→ **What to do**
Copy out, from the entries below, each line holding the string "inputs".

→ **Stored items**
= = = =
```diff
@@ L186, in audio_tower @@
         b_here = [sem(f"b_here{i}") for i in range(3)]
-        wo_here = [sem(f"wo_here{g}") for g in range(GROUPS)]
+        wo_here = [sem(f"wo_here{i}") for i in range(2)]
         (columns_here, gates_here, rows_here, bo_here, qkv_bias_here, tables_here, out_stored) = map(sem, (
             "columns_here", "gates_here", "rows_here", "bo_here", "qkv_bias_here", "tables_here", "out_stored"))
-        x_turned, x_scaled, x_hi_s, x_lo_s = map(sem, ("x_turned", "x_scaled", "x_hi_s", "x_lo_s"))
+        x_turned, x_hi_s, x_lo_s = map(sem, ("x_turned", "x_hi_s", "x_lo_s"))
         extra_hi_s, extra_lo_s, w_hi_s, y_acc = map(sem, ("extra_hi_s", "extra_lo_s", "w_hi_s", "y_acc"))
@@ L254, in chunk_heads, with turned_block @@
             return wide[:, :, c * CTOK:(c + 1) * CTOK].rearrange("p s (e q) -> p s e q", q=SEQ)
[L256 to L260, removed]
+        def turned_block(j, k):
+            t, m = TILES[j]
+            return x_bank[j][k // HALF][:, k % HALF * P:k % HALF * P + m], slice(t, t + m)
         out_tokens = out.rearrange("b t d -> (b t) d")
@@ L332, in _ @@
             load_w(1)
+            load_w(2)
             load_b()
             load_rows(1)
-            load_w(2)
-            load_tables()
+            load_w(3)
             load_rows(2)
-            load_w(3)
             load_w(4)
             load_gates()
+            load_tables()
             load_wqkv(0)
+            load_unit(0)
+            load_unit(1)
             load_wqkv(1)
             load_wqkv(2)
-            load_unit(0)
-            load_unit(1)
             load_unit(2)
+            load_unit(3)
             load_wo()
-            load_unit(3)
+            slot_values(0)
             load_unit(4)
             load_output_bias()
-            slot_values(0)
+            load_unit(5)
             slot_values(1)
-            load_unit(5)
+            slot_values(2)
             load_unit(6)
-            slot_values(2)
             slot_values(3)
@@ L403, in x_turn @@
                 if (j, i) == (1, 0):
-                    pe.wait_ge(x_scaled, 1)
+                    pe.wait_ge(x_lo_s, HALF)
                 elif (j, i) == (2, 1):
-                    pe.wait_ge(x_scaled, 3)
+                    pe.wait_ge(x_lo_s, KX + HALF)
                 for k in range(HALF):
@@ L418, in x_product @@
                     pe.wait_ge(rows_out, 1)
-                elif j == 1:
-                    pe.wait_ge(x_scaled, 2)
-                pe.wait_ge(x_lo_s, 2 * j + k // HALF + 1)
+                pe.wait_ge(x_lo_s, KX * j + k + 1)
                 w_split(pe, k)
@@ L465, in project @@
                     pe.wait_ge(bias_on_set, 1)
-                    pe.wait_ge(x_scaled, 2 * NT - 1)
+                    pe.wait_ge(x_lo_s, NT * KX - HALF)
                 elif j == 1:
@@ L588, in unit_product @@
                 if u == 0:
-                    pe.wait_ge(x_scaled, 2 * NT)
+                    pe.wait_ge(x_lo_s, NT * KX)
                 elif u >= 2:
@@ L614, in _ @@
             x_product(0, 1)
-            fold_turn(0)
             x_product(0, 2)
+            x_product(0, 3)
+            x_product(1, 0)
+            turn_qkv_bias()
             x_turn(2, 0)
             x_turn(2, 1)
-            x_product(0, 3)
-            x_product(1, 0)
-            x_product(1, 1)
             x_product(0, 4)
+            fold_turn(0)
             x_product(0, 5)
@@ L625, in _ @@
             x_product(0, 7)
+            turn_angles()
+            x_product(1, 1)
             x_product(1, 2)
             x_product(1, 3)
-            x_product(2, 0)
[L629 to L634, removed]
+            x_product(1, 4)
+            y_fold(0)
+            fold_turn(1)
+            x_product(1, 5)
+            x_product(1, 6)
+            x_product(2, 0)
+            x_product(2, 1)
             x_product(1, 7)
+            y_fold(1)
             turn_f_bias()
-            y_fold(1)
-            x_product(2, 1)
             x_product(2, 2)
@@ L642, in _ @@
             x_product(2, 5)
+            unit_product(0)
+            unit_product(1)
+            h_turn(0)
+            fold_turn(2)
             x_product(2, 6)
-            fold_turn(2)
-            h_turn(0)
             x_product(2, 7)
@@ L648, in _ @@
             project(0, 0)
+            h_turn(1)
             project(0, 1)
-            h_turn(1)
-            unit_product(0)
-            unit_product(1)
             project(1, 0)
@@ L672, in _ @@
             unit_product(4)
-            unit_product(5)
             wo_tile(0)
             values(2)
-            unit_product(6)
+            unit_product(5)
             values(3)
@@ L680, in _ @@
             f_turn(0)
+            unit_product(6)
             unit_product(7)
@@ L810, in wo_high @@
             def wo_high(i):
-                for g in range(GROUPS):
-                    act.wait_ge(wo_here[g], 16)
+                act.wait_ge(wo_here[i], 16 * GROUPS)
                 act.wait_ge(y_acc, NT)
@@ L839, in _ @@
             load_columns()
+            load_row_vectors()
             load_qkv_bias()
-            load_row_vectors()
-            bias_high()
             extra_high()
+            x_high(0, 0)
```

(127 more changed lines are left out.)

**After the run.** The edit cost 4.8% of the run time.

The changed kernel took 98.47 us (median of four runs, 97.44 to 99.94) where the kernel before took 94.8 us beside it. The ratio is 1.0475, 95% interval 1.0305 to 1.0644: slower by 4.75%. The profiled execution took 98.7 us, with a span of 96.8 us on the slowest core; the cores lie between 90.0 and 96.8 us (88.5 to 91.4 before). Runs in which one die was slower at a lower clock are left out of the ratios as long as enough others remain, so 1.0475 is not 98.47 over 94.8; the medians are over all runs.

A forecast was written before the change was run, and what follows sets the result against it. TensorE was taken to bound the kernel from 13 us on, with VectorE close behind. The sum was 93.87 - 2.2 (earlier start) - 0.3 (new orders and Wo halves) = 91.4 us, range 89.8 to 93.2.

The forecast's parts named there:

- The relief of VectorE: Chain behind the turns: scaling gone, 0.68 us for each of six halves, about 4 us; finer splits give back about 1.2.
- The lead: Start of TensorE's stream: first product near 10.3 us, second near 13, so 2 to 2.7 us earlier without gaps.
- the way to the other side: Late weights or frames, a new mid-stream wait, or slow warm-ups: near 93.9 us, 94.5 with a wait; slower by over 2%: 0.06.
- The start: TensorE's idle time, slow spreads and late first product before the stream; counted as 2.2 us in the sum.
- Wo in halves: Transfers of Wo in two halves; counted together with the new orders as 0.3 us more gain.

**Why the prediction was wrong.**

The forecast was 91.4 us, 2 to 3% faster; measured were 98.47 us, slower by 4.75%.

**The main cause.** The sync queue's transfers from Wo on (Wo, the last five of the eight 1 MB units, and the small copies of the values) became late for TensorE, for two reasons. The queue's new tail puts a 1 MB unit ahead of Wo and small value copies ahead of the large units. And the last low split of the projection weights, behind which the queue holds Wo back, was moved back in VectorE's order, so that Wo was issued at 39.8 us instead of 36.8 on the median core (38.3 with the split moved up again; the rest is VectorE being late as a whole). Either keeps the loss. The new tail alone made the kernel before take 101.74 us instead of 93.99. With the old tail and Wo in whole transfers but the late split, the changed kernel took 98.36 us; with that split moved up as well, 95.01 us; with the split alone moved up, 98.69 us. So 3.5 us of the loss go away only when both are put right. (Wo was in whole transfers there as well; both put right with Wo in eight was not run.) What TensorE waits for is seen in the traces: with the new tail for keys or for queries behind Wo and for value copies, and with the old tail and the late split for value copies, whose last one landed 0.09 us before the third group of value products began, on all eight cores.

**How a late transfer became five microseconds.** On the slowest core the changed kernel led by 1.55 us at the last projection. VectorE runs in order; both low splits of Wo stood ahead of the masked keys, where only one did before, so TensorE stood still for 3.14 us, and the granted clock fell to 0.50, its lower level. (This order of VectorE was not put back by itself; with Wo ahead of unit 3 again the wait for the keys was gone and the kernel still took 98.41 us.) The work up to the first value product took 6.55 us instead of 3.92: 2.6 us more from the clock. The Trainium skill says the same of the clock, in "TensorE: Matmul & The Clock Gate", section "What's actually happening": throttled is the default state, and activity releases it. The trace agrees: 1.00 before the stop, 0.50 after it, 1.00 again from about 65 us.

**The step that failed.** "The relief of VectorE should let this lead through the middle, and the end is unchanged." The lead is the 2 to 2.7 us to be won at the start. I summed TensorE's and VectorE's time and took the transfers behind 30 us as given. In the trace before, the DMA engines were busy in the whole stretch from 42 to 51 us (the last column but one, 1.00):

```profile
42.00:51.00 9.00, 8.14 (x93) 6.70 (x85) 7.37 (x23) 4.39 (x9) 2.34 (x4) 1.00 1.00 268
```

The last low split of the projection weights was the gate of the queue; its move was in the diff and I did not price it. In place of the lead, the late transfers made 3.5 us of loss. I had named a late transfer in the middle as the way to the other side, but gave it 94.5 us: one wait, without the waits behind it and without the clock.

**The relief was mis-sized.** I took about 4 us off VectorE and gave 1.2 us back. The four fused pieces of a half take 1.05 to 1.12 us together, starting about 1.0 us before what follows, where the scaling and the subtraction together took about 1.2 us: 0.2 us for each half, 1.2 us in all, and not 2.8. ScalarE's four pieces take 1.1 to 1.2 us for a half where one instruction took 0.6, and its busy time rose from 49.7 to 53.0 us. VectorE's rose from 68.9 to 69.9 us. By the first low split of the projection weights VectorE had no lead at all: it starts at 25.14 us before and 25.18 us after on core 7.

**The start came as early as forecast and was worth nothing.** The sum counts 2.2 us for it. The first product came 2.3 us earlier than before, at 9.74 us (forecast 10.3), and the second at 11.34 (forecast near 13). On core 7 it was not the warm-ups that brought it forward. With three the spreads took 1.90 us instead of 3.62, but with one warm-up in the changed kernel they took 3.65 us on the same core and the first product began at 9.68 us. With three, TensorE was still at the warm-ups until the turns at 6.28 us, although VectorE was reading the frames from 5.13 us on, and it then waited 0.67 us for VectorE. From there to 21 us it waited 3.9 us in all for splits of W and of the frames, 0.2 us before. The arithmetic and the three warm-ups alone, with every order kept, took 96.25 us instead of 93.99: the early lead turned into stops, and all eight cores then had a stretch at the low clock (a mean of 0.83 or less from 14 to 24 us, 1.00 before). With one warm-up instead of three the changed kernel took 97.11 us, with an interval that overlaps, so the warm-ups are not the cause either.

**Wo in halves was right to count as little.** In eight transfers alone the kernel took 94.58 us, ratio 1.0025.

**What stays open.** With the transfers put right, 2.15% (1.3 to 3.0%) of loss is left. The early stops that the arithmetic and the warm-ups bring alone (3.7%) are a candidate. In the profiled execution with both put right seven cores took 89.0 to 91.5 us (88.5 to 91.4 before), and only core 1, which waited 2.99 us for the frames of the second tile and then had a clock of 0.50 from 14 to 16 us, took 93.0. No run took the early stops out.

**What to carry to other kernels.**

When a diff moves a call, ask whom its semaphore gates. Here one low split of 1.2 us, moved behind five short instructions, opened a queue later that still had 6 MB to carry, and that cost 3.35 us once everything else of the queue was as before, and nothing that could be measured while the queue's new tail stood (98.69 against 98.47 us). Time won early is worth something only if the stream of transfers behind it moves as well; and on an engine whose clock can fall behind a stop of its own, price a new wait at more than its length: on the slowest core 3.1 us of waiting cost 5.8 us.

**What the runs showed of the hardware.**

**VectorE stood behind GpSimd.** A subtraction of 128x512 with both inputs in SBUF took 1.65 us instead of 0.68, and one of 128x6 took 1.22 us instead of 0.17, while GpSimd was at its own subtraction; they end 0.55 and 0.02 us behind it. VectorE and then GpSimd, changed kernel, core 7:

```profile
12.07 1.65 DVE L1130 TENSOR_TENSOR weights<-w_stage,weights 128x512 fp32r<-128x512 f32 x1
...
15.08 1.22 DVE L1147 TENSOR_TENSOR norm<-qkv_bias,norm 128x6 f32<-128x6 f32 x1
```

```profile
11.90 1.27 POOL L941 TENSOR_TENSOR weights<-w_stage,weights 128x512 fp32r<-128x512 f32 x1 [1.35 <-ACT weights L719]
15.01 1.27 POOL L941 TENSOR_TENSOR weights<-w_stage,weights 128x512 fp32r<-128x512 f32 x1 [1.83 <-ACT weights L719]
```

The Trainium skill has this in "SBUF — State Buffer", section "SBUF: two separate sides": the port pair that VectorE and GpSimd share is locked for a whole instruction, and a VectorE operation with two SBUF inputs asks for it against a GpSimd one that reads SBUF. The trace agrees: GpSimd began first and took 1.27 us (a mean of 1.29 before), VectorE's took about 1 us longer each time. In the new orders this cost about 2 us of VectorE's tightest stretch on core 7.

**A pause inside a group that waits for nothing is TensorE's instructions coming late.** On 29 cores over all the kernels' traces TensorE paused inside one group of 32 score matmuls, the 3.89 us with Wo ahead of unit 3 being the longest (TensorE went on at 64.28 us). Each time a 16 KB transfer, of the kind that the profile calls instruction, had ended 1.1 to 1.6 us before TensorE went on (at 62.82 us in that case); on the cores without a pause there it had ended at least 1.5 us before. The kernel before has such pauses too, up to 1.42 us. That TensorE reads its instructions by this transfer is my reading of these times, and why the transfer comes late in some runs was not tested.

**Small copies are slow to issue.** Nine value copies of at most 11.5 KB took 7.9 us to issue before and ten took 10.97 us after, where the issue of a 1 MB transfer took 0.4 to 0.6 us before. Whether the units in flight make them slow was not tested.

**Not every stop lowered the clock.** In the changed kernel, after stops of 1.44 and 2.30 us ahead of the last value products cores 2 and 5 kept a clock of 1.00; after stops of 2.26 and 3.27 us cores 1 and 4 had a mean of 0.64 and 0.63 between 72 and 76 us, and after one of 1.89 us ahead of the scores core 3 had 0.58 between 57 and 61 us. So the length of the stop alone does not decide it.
= = = =
→ **Output for this task**
**VectorE stood behind GpSimd.** A subtraction of 128x512 with both inputs in SBUF took 1.65 us instead of 0.68, and one of 128x6 took 1.22 us instead of 0.17, while GpSimd was at its own subtraction; they end 0.55 and 0.02 us behind it. VectorE and then GpSimd, changed kernel, core 7:
The Trainium skill has this in "SBUF — State Buffer", section "SBUF: two separate sides": the port pair that VectorE and GpSimd share is locked for a whole instruction, and a VectorE operation with two SBUF inputs asks for it against a GpSimd one that reads SBUF. The trace agrees: GpSimd began first and took 1.27 us (a mean of 1.29 before), VectorE's took about 1 us longer each time. In the new orders this cost about 2 us of VectorE's tightest stretch on core 7.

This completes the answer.